## Problem details
Only the lines from the one containing "L0_ffn_W1: float32 [8, 128, 256]" through the last line of the entries are wanted. Transcribe them exactly.

++++++++++

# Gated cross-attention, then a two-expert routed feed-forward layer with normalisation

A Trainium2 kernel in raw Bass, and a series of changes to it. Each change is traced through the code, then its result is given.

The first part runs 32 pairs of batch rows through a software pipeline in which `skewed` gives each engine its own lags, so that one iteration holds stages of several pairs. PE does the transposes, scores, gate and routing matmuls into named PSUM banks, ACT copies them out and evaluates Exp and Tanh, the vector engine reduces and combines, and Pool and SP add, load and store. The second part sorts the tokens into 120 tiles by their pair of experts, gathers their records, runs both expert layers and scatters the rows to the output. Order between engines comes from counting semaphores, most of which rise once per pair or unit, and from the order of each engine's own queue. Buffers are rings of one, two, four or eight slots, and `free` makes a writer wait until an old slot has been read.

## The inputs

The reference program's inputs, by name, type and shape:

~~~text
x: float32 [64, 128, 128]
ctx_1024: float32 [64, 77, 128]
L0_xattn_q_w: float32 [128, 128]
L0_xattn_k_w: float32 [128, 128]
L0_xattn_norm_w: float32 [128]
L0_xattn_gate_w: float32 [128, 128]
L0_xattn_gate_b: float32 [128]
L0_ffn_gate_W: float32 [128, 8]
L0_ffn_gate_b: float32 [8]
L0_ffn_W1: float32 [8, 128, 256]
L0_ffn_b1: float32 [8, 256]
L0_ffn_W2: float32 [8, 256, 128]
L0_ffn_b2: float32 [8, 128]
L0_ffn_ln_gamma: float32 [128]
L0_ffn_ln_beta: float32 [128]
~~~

++++++++++

## Solution to this problem
L0_ffn_W1: float32 [8, 128, 256]
L0_ffn_b1: float32 [8, 256]
L0_ffn_W2: float32 [8, 256, 128]
L0_ffn_b2: float32 [8, 128]
L0_ffn_ln_gamma: float32 [128]
L0_ffn_ln_beta: float32 [128]
~~~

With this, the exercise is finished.